エンジニアとしていろんなシステム構築に携わっていると、そのシステムにより効率化された結果、職や地位を失う人っていうのが結構出てくるのだなと感じます。
何をいまさらという感じですが、この不況の折そういったことがどんどんと進行している状況を見ると、自分が作ったシステムがある人には幸せをもたらし、その一方で不幸とは言わずとも何らかの害をこうむる人もいるのだということを目の当たりにすることが結構あったりします。
企業にとって経費を削減するというのは、金のかかるモノを切り捨てる以外に、余剰にかかっている人件費を削減するというのも当てはまるわけです。
その余剰な人件費を切り取り、他に当てはめることができる余白があるのであれば、単にその人はやるべき仕事が変わるというだけで済みますが、それがないのであればその人自体も切り捨てざるを得ないという状況になってしまいます。

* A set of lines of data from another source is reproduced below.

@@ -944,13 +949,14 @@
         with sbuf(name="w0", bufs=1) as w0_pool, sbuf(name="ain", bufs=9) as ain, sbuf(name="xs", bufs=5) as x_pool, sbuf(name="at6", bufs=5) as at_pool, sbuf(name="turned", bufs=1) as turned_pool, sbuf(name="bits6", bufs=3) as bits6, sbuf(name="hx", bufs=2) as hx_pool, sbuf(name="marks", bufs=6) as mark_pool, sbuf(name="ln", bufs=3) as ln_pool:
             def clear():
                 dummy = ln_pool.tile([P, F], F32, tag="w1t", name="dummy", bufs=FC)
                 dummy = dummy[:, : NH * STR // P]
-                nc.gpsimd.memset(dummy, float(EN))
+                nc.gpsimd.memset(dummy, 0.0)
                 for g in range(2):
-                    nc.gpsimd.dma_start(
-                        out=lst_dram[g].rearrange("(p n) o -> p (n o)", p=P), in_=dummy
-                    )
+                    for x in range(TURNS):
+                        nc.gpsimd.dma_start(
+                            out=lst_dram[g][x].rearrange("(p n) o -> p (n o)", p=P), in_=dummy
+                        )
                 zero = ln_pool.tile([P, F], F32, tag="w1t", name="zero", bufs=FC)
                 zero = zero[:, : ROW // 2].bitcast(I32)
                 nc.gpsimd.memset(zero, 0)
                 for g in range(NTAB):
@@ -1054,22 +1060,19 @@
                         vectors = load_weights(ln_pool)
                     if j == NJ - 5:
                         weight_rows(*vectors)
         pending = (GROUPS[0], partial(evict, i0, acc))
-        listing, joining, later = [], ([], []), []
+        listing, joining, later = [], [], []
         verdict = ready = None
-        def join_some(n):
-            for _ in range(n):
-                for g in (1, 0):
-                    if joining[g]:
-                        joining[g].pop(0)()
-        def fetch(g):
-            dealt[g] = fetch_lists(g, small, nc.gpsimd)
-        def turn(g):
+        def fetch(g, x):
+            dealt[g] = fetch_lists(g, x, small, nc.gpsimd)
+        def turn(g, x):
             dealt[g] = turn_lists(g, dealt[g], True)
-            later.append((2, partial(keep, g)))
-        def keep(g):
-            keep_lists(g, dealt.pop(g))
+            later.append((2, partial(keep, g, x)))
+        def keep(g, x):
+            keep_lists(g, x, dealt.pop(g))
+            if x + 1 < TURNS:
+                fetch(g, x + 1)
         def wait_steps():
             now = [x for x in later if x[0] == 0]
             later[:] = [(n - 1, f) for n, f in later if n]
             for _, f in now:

システムにより仕事が効率化しても余剰な人員を抱え込んでいるのであれば、何の効果を持たないということになってしまいますので、そういったところで効率化という名の下に整理されていってしまうわけです。
ただ、人間の歴史の中でそういった革命的発明のおかげである職業が消えていき、そしてその発明のおかげで新たな職業が生まれるということを繰り返していっていますので、自然の成り行きといわざるを得ないかもしれません。
コンピュータの発明によって工場などでは人を介するよりはるかに生産性が高く、効率的にモノが作られるようになり、それによって工場勤めの人は職を失うか、ホワイトカラーへ移っていくというような選択を取っていっています。

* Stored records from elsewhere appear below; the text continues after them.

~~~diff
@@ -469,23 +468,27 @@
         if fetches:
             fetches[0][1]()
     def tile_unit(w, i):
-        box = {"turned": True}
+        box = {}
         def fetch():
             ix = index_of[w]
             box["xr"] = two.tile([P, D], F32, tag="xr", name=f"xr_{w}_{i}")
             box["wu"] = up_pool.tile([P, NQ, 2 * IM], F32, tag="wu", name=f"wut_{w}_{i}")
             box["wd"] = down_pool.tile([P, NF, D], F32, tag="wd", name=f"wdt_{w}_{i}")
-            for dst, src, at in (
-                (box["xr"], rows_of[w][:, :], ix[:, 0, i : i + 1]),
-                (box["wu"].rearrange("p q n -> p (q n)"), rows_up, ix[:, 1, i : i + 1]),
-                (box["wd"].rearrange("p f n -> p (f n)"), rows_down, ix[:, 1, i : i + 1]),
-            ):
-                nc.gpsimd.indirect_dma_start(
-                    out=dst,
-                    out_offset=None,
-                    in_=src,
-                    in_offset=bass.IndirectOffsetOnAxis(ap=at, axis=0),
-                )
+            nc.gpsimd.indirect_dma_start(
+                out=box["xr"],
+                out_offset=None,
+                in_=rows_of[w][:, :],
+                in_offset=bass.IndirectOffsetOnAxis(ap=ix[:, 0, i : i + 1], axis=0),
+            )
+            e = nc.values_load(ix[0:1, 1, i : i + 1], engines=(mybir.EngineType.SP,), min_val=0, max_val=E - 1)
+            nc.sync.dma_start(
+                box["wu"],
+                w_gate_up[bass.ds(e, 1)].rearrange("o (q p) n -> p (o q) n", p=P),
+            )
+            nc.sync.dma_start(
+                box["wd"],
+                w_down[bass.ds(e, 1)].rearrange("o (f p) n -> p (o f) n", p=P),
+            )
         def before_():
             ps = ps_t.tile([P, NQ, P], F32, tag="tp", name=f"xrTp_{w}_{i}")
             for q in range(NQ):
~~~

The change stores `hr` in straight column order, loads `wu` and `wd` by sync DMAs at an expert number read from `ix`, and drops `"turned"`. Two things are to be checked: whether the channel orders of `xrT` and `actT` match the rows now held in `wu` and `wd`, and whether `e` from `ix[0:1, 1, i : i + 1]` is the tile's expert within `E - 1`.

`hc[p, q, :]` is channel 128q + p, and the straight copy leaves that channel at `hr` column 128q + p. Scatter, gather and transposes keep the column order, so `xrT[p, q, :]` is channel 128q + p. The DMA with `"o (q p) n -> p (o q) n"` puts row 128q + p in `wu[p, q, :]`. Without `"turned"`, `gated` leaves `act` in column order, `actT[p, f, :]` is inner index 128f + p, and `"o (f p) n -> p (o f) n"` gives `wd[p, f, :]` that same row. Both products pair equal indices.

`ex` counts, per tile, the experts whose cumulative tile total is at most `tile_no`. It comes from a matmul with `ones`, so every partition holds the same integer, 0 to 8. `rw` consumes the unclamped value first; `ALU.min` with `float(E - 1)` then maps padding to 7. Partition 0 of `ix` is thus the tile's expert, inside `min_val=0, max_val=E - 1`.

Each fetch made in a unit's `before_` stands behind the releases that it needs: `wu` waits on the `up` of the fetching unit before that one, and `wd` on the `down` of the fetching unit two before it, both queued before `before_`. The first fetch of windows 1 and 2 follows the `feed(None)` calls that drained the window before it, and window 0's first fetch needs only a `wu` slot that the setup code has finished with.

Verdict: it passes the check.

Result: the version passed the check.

これは何も非エンジニアの人だけに当てはまることではなくて、エンジニアにとっても同じようなことが言えます。
高度な開発ツールの登場によって、少数でも高度な開発が行えるようになりましたし、能力の高いエンジニアたちによって作られた、洗練されたWebサービスがタダで使えるようになったおかげで、わざわざ高価なソフトウェアを買おうという機会も少なくなっていっています。
このご時世、「ホームページ作ります」だけでは食っていけないでしょう。
私自身も、ここ数年でネットで流行っているWebサービスなんか見てると、こういうのはとてもじゃないけど自分では作れないなとか、こういうのが実務化して企業内になだれ込んできたら、自分やっているエンジニアの仕事なんてほとんど残らないだろうなと感じたりします。

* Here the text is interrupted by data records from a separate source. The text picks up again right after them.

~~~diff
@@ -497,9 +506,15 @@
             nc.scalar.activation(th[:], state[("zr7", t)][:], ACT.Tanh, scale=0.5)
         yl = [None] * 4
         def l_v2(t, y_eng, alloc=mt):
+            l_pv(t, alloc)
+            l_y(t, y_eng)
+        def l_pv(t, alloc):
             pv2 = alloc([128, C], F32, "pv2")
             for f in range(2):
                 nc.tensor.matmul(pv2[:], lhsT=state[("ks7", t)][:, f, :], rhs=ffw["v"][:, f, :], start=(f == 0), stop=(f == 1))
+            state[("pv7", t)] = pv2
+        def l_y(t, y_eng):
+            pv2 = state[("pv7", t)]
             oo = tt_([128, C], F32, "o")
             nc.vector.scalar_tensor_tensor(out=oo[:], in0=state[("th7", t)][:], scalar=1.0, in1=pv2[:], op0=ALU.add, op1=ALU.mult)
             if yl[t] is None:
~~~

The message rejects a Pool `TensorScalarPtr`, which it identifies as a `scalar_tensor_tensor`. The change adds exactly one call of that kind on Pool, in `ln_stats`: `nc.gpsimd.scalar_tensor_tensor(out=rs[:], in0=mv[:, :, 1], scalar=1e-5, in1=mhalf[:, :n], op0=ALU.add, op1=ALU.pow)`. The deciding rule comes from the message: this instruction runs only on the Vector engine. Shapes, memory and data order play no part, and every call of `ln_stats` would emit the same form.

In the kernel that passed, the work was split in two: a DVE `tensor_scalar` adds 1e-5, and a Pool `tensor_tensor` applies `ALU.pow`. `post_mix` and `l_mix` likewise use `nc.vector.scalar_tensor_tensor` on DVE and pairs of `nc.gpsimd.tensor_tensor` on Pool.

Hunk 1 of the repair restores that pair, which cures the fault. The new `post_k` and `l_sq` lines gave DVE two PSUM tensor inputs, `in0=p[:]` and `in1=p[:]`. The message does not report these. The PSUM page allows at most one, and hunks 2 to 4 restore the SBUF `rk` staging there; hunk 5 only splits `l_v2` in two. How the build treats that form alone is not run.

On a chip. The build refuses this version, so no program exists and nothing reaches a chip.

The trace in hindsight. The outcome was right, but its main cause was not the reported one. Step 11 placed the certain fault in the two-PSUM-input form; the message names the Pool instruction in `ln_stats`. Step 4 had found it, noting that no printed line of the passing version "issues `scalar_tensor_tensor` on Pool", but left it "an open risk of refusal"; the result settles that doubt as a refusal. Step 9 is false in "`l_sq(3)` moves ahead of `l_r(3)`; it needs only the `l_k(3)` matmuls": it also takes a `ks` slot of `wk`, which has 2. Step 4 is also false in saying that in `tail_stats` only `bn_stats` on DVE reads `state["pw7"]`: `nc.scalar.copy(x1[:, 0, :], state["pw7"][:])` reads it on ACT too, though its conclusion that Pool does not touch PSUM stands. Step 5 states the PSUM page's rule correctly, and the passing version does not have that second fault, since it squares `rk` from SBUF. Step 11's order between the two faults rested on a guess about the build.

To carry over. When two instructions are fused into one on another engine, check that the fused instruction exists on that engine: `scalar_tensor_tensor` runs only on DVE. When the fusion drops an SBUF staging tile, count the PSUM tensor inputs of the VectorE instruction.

システムが人を幸せにするか?という問いに対しては、ある人はYESと答え、ある人にはNOと答えます。
ただ、NOと答えた人も別のところで高度なIT技術によって支えられているのは事実です。
右から流れてきた書類を左に受け流すだけの仕事をしてた人が、ペーパレス化のシステムによって職を追われたときにシステムを恨むでしょうか。
一時的な感情はあるかもしれませんけど、そこにとどまり続けた結果ともいえます。
自分自身、「あなたにとってIT技術は幸せにしてくれるものか?」という問いに対しては、「利用する立場なら幸せ」というのが一つの答えかなと思ったりします。
(もちろん利用したくないけどそうせざるを得ないシステムというのもありますが)
私たちは自分たちがやっていることが何によって置き換わる可能性があるのかということを少し考えておかないといけないかもしれません。
そして、それに応じた身の振り方を考えて、日々そうはさせまいと自分の中の価値を高めておかなければならないのだろうなと感じます。